* What the task asks
Each line in the records below, from the one that contains "FIRST_HALF, SECOND_HALF = slice(0, BANK), slice(BANK, H)" to the one that contains "-247,13 +251,19 @@", should be reproduced exactly, the first and last included.

* Data extract
====
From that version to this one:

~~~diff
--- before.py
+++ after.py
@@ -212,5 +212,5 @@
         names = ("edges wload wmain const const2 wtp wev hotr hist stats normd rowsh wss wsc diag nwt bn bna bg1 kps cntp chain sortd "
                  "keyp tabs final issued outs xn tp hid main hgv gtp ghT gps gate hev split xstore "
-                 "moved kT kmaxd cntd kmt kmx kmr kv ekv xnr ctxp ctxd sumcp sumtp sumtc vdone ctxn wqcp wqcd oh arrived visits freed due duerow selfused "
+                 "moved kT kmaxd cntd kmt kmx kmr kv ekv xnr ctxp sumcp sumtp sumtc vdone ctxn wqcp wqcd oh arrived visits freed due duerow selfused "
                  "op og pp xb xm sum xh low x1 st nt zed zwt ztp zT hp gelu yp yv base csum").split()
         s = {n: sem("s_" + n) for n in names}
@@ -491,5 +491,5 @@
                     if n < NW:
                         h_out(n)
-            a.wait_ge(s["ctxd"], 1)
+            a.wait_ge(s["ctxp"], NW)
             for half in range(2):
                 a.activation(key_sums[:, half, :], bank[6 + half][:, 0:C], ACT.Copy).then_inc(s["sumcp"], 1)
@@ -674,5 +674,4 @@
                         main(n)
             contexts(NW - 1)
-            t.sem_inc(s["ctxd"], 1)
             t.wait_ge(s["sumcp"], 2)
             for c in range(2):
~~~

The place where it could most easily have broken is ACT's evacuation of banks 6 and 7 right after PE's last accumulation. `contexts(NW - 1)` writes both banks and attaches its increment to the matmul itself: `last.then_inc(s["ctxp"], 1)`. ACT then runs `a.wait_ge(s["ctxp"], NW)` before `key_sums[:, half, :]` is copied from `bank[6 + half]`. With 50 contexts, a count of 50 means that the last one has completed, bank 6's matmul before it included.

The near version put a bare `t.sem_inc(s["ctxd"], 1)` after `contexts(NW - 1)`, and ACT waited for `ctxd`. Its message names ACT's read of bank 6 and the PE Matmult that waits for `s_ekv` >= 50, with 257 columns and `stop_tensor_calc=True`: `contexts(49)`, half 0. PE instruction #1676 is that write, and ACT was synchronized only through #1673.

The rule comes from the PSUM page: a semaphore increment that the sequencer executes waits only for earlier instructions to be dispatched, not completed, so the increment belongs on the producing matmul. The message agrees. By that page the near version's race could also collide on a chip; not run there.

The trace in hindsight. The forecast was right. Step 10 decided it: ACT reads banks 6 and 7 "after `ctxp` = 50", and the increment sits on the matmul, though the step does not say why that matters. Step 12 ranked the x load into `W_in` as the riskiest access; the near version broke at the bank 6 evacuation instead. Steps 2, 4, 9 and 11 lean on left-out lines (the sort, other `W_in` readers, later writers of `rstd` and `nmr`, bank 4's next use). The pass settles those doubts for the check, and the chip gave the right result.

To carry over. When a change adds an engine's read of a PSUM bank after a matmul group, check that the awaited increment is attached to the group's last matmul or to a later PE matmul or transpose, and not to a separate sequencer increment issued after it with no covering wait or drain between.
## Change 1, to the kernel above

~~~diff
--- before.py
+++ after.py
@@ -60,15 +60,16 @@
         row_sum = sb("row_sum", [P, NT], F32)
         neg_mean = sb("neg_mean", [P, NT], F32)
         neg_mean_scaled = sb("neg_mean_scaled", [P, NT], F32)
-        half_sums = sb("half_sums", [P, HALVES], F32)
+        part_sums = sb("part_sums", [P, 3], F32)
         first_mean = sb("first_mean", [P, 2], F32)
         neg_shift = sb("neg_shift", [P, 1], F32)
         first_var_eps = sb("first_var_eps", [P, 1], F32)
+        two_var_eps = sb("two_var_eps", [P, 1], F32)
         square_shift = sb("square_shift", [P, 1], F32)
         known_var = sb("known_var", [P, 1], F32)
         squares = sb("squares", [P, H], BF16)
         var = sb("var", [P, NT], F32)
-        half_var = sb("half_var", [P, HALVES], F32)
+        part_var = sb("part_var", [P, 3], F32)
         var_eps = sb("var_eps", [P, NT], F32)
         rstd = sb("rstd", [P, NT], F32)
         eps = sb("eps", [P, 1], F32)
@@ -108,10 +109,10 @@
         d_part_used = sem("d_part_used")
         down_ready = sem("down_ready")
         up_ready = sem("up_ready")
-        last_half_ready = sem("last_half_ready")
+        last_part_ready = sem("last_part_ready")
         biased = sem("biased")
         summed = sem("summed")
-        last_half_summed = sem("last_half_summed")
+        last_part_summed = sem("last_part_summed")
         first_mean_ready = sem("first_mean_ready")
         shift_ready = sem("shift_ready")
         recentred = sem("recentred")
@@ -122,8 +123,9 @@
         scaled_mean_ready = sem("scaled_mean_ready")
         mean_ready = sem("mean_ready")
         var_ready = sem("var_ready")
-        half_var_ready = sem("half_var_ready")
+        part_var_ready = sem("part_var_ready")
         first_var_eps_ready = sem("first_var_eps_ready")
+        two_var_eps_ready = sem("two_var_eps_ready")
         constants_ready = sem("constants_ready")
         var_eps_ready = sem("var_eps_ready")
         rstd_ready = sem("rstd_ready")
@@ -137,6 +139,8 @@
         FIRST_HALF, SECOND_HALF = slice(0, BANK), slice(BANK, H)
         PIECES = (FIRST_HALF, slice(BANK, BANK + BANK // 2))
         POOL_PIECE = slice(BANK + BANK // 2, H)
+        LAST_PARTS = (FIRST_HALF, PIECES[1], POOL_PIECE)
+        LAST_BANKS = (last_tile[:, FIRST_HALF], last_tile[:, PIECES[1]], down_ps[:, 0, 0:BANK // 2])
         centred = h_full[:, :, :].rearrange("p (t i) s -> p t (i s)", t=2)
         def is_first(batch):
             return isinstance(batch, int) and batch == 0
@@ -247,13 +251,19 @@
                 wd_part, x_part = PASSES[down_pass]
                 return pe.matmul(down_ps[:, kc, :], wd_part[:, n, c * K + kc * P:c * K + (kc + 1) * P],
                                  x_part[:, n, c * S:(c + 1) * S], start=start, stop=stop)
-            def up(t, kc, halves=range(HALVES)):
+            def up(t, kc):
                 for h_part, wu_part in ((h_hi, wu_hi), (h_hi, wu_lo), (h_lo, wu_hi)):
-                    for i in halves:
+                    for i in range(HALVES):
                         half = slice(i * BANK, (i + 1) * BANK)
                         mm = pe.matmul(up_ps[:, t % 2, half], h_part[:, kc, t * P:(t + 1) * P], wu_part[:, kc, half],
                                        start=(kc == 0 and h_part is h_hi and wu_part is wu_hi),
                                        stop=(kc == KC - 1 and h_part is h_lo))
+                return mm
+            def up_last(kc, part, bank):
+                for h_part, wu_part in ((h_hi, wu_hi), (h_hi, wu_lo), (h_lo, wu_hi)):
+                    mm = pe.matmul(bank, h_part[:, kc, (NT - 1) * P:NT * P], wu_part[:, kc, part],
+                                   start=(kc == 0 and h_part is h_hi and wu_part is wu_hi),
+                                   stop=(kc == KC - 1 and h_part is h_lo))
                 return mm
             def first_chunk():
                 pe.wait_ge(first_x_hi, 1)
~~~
====
* Answer for the task
         FIRST_HALF, SECOND_HALF = slice(0, BANK), slice(BANK, H)
         PIECES = (FIRST_HALF, slice(BANK, BANK + BANK // 2))
         POOL_PIECE = slice(BANK + BANK // 2, H)
+        LAST_PARTS = (FIRST_HALF, PIECES[1], POOL_PIECE)
+        LAST_BANKS = (last_tile[:, FIRST_HALF], last_tile[:, PIECES[1]], down_ps[:, 0, 0:BANK // 2])
         centred = h_full[:, :, :].rearrange("p (t i) s -> p t (i s)", t=2)
         def is_first(batch):
             return isinstance(batch, int) and batch == 0
@@ -247,13 +251,19 @@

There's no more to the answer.